Thursday, January 14, 2010
Headstand, handstand, shoulder stand. Kitty teaches three classes a week and practices for an hour every day. She looks great, shape-wise. But the tropical sun has spotted and wrinkled her skin.
I see Kitty every year, so why her face suddenly looks so old to me, I’m not sure. Between last year and this, Kitty’s appearance has slid from one era into the next. It really disturbs me, but I hide it well enough. Except not from Emma; she see whatever I hide right away. She says I act awkward around Kitty, like I’m not sure where to look.
(Click here to read the first episode and here for the previous one.)
“Her face makes me sad.”
“You just noticed?” Emma asked. “All of a sudden?”
Emma grew up afraid of the sun. And I don’t mean just hats and sunscreen. She stays undercover during the day. Dawn and dusk are the best times for surfing, but even in twilight she wears a bodysuit and gloves to block the lethal rays. She slathers zinc oxide on her face and feet. Sure, she’s only twenty-three, but there’s not freckle on her.
She and Kitty have bartered a deal that to my mind takes up too much of Emma’s time and energy. When I barely hint that she doesn’t need to work so hard, because after all I own half of Kitty’s business, Emma scowls. “Don’t be so greedy; I want to do it this way.”
Well, Emma would. She launders the camp’s sheets and generally does whatever needs doing in exchange for the yoga teachers’ training. ($5,000, which I’d have gladly paid.)
On the positive side, though? The agreement requires Emma to stay here three months: one month for training and two months teaching the six am class.
I’m sitting in the thatched pavilion, waiting for her to finish an anatomy lesson. Who knows how long I was staring blankly at the ocean, not reading my book, something Charlie recommended: Elvissey, about time-traveling Elvis cults—totally Charlie. He’s bound to visit sometime, probably when the surfing hits its peak.
Kitty’s tapping my shoulder. The paperback book falls through my lap. “Why so moody, Scott?”
“I don’t know. Something to do with Emma.”
“I like her a lot,” Kitty says. “And really, Scott, you should have given up the love ’em and leave ’em scenario years ago.”
“That’s not it. I’m nowhere near the love ’em and leave ’em scenario, as you call it. I have no idea how to capture her.”
“There’s another stupid fallacy,” Kitty says, “That hunting and capturing thing. As if a woman you love is a rabbit: hunt her down and domesticate her unless you’d rather just shoot her, skin her, and cut her into chunks for a big, gamey stew.”
“God, Kitty. That’s harsh.
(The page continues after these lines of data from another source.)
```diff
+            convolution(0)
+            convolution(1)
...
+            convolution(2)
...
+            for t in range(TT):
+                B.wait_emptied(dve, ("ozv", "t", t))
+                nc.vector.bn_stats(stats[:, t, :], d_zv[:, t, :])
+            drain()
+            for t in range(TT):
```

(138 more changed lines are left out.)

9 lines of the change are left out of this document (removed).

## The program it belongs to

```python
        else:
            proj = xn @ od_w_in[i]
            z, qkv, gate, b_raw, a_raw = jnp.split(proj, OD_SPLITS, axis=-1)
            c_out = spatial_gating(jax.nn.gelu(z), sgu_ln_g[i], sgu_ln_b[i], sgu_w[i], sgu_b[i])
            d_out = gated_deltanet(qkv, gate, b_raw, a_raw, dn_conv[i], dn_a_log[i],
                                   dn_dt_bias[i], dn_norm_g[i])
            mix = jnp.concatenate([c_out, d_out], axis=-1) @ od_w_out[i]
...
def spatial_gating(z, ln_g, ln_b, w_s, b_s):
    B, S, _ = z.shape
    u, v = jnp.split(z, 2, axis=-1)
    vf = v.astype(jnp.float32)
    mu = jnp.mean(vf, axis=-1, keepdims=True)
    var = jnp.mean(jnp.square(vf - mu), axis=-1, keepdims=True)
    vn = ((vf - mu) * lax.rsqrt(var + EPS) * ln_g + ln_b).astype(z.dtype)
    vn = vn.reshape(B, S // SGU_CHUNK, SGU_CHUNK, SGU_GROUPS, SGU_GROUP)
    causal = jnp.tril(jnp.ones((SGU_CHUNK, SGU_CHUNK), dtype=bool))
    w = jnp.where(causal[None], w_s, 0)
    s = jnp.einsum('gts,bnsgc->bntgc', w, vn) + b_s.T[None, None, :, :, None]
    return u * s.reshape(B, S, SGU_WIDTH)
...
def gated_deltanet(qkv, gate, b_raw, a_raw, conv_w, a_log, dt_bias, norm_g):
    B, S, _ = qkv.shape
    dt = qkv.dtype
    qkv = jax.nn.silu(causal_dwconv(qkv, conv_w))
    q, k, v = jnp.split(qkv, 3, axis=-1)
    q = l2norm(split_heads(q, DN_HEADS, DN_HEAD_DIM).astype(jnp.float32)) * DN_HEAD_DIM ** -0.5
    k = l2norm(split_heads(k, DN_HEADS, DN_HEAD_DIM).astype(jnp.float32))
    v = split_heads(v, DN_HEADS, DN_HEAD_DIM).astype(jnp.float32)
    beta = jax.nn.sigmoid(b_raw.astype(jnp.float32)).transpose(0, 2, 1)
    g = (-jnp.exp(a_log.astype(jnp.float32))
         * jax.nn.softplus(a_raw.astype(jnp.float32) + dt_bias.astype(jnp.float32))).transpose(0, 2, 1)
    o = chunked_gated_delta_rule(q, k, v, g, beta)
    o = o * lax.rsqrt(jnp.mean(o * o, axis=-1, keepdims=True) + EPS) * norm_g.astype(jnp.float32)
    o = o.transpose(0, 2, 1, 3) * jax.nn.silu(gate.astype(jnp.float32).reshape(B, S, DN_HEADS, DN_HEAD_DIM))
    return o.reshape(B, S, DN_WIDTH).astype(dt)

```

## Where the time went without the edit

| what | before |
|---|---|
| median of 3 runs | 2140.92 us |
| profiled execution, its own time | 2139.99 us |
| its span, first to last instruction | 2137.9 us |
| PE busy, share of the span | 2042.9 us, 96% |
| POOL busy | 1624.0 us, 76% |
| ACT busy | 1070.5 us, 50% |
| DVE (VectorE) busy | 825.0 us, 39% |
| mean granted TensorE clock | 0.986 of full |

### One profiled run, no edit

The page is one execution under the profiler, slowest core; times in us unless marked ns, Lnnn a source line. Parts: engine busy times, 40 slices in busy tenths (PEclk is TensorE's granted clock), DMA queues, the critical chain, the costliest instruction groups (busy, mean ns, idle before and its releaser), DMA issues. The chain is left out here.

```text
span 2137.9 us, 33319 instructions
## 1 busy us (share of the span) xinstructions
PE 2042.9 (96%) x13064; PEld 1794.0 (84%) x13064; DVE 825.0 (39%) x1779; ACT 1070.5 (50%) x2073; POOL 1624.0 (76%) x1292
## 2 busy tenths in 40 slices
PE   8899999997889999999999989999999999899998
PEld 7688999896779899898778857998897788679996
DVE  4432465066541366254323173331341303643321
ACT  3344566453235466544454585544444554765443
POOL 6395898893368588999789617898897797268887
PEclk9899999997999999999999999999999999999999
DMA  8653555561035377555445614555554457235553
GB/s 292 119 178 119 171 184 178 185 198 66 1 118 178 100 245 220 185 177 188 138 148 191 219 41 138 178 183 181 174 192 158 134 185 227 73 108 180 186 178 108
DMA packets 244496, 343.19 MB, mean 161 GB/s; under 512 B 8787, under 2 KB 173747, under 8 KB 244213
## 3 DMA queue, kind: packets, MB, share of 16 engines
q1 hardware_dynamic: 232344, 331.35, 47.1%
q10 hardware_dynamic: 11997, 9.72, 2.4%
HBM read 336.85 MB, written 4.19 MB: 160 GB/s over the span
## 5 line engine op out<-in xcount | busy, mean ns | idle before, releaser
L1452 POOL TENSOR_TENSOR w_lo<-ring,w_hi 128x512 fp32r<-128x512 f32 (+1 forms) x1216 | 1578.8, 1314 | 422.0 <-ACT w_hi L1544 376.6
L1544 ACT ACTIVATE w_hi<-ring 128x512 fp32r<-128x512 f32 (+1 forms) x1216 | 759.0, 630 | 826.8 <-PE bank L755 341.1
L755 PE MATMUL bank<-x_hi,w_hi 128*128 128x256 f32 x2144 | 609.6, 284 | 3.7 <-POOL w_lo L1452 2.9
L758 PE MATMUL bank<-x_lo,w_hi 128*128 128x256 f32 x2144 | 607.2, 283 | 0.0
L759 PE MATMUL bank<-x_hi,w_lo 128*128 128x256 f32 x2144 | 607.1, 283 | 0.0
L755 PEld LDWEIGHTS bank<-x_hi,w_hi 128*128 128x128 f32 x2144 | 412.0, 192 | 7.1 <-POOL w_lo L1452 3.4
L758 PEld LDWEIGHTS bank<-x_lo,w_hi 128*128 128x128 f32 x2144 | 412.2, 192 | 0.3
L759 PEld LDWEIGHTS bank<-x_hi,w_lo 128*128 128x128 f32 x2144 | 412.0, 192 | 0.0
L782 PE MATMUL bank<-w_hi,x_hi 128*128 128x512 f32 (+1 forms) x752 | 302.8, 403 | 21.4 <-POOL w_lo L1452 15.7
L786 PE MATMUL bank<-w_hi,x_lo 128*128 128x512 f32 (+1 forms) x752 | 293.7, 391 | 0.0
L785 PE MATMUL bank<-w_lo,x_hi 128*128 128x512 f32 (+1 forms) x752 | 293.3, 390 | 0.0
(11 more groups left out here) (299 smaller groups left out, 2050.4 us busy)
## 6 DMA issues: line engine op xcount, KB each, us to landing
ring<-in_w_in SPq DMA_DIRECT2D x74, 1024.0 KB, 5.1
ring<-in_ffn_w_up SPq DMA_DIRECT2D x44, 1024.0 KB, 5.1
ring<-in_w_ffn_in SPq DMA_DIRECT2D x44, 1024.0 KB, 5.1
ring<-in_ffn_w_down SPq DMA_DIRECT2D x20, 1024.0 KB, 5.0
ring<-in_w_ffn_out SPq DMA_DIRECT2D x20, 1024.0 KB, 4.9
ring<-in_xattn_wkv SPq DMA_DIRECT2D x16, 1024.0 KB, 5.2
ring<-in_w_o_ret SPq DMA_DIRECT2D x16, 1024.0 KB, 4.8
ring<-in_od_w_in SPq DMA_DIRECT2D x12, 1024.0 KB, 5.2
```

It’s not like my past girlfriends were worth much. Except maybe you.”
“And I was too old.”
“That wasn’t it. We both moved on.”
“Of course we did. You should take up yoga, Scott. Do you some good to turn upside down.”
I nod noncommittally, a bit less than “maybe.” Because the surfer dudes who hang around here doing yoga to get next to the yoginis raise my hackles. They buy and sell mota and laze around till surf’s up.
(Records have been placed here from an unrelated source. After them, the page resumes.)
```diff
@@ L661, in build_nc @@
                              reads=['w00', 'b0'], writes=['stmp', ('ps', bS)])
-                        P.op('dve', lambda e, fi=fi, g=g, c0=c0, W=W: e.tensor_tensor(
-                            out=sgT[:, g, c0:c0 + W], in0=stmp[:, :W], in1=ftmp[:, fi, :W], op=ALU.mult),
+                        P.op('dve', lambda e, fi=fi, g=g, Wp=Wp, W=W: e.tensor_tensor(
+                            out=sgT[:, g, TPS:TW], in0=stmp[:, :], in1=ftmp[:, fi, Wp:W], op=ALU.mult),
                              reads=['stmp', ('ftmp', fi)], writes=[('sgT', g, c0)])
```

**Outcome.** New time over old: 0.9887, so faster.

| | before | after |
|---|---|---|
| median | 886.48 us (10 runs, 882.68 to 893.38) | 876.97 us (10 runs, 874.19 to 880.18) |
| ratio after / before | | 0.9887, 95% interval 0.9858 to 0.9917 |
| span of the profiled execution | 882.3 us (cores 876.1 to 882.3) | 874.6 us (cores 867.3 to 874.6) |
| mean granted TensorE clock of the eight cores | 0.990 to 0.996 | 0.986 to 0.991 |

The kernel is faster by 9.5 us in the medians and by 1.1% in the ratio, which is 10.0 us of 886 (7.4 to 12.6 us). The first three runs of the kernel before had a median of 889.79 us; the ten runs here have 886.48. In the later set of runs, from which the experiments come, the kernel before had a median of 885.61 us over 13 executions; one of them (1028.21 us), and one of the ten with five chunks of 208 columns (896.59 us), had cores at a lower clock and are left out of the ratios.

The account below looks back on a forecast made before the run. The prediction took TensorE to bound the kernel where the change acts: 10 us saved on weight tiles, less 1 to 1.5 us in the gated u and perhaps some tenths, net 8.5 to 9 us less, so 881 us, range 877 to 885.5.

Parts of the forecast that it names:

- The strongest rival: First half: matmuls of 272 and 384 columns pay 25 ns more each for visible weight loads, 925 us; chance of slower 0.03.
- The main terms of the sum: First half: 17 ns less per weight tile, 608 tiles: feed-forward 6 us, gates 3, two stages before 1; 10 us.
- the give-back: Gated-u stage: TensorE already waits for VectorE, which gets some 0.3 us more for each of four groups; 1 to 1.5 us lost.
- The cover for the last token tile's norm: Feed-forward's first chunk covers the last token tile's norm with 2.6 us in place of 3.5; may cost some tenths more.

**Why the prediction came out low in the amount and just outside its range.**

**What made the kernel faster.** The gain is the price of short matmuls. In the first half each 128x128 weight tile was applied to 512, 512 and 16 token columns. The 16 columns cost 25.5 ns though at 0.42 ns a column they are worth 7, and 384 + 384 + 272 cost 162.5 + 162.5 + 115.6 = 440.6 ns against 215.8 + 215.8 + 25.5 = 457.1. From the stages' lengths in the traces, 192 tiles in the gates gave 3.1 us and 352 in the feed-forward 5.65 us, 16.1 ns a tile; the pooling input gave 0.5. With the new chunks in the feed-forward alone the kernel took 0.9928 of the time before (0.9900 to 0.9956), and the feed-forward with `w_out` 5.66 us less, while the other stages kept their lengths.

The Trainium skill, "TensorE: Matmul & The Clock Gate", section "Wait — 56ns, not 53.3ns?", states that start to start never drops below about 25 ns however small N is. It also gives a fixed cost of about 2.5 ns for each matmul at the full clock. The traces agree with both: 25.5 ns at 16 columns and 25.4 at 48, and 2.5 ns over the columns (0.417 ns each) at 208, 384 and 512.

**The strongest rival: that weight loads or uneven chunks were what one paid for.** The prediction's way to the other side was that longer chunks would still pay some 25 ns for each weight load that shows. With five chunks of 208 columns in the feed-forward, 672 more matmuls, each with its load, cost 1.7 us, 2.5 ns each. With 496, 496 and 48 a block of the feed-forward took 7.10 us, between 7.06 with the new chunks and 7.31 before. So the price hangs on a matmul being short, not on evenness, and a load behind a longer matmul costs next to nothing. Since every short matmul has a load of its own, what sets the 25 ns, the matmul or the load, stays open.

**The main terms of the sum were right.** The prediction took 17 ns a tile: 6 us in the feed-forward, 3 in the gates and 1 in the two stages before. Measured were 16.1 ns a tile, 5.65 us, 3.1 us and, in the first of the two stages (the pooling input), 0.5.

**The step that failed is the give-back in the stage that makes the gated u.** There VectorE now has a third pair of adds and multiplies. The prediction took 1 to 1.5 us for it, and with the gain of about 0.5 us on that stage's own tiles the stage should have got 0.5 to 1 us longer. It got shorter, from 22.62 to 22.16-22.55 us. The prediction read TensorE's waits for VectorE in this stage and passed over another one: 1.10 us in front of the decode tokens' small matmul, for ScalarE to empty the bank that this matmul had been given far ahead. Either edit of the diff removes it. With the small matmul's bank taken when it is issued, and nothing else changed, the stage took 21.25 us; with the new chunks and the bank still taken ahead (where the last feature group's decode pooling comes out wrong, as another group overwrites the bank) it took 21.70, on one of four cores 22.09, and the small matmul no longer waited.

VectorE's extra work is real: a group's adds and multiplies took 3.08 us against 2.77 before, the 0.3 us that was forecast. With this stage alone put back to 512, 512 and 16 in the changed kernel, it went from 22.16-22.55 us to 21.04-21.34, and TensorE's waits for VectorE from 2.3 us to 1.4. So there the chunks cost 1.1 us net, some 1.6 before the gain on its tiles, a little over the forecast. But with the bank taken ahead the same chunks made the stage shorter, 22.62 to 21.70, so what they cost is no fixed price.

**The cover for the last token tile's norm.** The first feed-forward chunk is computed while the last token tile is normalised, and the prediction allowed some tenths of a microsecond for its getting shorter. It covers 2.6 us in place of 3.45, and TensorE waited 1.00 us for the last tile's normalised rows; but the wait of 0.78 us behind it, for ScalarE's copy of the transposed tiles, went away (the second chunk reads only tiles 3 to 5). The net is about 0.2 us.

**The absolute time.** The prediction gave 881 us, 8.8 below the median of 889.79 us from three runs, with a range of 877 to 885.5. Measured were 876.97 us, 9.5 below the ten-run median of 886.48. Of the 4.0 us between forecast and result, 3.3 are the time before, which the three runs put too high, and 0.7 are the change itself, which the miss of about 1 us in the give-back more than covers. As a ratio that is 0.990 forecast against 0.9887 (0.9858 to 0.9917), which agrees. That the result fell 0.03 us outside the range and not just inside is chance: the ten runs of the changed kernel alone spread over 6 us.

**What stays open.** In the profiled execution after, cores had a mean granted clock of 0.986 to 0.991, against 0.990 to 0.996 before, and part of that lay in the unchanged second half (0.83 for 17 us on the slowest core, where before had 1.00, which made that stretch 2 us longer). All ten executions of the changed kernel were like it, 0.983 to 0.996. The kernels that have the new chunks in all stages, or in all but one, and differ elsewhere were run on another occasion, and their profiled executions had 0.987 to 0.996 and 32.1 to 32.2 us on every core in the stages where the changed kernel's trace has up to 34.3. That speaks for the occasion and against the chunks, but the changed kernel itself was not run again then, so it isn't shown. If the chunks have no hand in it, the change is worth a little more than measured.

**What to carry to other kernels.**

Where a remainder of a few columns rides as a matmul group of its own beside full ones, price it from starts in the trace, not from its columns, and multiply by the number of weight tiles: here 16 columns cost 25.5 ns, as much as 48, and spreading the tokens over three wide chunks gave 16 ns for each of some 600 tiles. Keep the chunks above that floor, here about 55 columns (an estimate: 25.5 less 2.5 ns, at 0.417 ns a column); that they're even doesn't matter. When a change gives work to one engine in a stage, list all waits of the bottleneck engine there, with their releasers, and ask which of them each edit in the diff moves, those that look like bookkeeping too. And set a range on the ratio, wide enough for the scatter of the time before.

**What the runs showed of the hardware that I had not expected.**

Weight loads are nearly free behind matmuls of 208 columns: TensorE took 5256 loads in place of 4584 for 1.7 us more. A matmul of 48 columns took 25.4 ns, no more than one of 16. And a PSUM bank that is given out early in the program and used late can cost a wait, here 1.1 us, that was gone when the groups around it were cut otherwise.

They’re bums. And since my own life’s a variation on their shiftless, selfish style, without practicing yoga, the last thing I want to do is sit around with those clowns, chanting OM and exercising my chakras.
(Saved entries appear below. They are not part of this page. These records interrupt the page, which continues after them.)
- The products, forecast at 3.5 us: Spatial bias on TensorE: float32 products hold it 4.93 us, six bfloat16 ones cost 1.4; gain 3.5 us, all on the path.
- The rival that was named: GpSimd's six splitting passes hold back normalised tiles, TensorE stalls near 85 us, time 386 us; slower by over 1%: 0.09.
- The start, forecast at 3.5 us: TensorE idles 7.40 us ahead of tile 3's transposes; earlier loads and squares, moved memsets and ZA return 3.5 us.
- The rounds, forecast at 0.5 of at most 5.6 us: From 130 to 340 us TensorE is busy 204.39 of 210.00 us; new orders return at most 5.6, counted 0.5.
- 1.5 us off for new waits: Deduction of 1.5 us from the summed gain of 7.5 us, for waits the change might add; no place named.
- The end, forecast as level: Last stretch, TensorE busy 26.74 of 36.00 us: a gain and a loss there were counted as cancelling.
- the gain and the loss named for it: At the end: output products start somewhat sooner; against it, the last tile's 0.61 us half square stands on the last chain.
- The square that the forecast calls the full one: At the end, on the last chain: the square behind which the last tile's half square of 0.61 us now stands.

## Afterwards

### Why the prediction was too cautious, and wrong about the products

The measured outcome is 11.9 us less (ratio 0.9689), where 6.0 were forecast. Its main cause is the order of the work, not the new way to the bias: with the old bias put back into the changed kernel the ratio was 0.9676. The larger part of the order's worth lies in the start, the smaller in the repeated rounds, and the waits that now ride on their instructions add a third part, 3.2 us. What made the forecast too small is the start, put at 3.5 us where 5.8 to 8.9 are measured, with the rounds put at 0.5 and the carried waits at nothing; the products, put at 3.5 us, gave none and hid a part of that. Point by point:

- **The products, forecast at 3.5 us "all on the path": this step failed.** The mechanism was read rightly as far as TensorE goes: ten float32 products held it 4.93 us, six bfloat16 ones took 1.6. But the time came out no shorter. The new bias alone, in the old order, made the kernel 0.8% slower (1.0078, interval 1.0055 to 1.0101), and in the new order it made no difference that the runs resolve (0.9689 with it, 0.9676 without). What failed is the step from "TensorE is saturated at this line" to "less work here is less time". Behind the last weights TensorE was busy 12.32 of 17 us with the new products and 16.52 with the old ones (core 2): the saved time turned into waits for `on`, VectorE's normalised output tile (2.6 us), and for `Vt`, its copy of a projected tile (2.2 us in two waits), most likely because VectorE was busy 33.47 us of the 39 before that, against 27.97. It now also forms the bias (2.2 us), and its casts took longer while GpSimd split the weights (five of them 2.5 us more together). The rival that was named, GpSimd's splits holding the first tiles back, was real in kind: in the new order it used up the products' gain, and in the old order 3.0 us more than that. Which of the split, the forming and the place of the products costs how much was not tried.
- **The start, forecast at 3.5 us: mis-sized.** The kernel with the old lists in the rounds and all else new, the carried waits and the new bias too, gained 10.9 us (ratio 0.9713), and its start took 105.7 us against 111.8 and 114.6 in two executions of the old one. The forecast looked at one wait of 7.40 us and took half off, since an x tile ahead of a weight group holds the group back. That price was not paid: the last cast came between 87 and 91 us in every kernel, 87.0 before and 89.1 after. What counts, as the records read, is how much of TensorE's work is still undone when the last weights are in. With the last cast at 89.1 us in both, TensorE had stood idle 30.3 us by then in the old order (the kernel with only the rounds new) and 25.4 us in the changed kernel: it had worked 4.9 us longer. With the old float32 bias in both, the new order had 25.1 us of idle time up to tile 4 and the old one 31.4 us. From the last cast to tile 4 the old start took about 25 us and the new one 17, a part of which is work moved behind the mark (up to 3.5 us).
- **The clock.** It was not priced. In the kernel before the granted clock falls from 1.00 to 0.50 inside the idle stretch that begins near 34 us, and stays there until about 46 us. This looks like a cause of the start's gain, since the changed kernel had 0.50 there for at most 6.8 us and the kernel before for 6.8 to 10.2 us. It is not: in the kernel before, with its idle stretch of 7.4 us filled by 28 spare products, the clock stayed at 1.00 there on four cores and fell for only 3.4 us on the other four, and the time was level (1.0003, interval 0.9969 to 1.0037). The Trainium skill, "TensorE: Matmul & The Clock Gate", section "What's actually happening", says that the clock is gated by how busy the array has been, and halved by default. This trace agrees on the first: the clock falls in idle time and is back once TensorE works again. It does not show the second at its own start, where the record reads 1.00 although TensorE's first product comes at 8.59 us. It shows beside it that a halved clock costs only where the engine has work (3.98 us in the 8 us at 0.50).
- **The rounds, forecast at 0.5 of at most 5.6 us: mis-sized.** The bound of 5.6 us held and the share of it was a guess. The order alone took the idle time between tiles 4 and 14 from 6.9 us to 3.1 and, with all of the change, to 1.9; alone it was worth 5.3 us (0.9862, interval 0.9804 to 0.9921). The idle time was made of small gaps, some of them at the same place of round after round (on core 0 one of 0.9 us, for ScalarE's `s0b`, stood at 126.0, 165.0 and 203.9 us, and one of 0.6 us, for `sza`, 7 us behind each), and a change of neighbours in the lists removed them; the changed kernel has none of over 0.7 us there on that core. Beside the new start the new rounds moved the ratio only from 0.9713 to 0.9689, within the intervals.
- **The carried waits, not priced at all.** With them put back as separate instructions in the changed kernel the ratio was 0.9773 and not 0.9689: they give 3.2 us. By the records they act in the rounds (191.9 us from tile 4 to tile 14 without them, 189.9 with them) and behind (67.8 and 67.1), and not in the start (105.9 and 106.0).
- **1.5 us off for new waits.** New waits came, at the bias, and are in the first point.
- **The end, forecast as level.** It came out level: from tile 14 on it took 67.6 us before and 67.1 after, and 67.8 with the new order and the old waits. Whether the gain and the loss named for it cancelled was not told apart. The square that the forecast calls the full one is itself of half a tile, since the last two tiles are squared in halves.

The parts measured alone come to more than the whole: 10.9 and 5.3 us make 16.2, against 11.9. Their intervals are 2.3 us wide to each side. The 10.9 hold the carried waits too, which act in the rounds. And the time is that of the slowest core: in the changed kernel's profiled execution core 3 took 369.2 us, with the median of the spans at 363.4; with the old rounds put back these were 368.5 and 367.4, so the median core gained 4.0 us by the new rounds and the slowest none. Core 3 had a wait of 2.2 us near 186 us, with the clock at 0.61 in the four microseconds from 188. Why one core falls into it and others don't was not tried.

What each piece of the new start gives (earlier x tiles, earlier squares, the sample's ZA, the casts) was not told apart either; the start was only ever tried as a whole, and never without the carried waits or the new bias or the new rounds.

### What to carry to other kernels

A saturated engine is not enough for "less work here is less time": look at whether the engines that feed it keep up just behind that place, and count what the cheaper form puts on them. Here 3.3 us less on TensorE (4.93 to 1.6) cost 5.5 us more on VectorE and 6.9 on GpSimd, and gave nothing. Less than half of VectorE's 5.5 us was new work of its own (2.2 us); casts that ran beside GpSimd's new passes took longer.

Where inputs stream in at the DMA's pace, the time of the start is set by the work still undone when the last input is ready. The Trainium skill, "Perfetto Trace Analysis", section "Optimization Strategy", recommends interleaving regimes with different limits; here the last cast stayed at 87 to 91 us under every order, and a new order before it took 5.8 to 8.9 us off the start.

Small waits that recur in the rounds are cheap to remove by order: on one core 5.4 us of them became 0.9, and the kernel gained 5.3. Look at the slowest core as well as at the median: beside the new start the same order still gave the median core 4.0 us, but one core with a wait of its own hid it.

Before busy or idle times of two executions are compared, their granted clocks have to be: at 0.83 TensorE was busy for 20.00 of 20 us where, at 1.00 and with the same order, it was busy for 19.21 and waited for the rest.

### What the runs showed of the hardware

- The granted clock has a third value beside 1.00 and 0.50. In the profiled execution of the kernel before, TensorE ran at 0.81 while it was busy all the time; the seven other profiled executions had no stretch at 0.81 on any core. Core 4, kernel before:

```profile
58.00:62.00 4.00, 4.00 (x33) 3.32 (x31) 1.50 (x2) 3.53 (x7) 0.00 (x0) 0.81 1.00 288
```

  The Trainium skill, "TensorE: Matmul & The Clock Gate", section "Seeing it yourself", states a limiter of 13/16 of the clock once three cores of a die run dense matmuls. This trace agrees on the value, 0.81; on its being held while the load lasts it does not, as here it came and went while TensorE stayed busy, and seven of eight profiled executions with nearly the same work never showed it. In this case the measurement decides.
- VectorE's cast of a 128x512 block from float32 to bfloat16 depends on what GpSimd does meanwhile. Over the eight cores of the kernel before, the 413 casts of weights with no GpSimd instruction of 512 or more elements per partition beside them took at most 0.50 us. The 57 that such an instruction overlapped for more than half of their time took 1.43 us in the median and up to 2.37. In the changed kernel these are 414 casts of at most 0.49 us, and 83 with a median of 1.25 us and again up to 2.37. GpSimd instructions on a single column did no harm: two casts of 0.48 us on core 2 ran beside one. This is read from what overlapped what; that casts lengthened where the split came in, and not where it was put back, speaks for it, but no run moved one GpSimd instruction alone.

Kitty hands me my book and asks, “Did Emma tell you what happened with Logan?”
No answer necessary. The idea makes me sick; I mean, actually sick.
“So that’s part of it: she doesn’t tell you everything. Since I’m suggesting a few improvements, Scott—and I apologize for being rude—drop jealousy.”
I snap my fingers. “Whatever you say, Ms. Kitty”
“Do you want to hear what happened or not?”
Logan offered Emma a free massage when her shoulders and neck were aching after surfing. How was Emma to know Logan doesn’t do anything for free. (Kitty didn’t say that, but it’s true.)
Logan’s given me a massage. Pedro, Moira, and I are the few who didn’t achieve samahadi when he opened our blocked channels. The yoga gang loves him, though, even Kitty’s boyfriend Sean.
Logan digs into your whole musculature, working your body’s ch’i meridians. He chants and hums, pummeling you from pain into ecstasy. Or that’s the idea.
Kitty says Emma ran off after half an hour calling him an asshole. She stormed through the main pavilion, saying loud enough for everyone to hear: “The man specializes in ‘body rubs’ but he’s never heard of compression shorts.”
And Logan’s walking after her, shaking his finger. “I told you,” he said. “I told you to keep your eyes closed. That’s what you get for disobedience.”
A squirt in the eye.
Maybe Kitty’s right: Emma doesn’t need to tell me everything.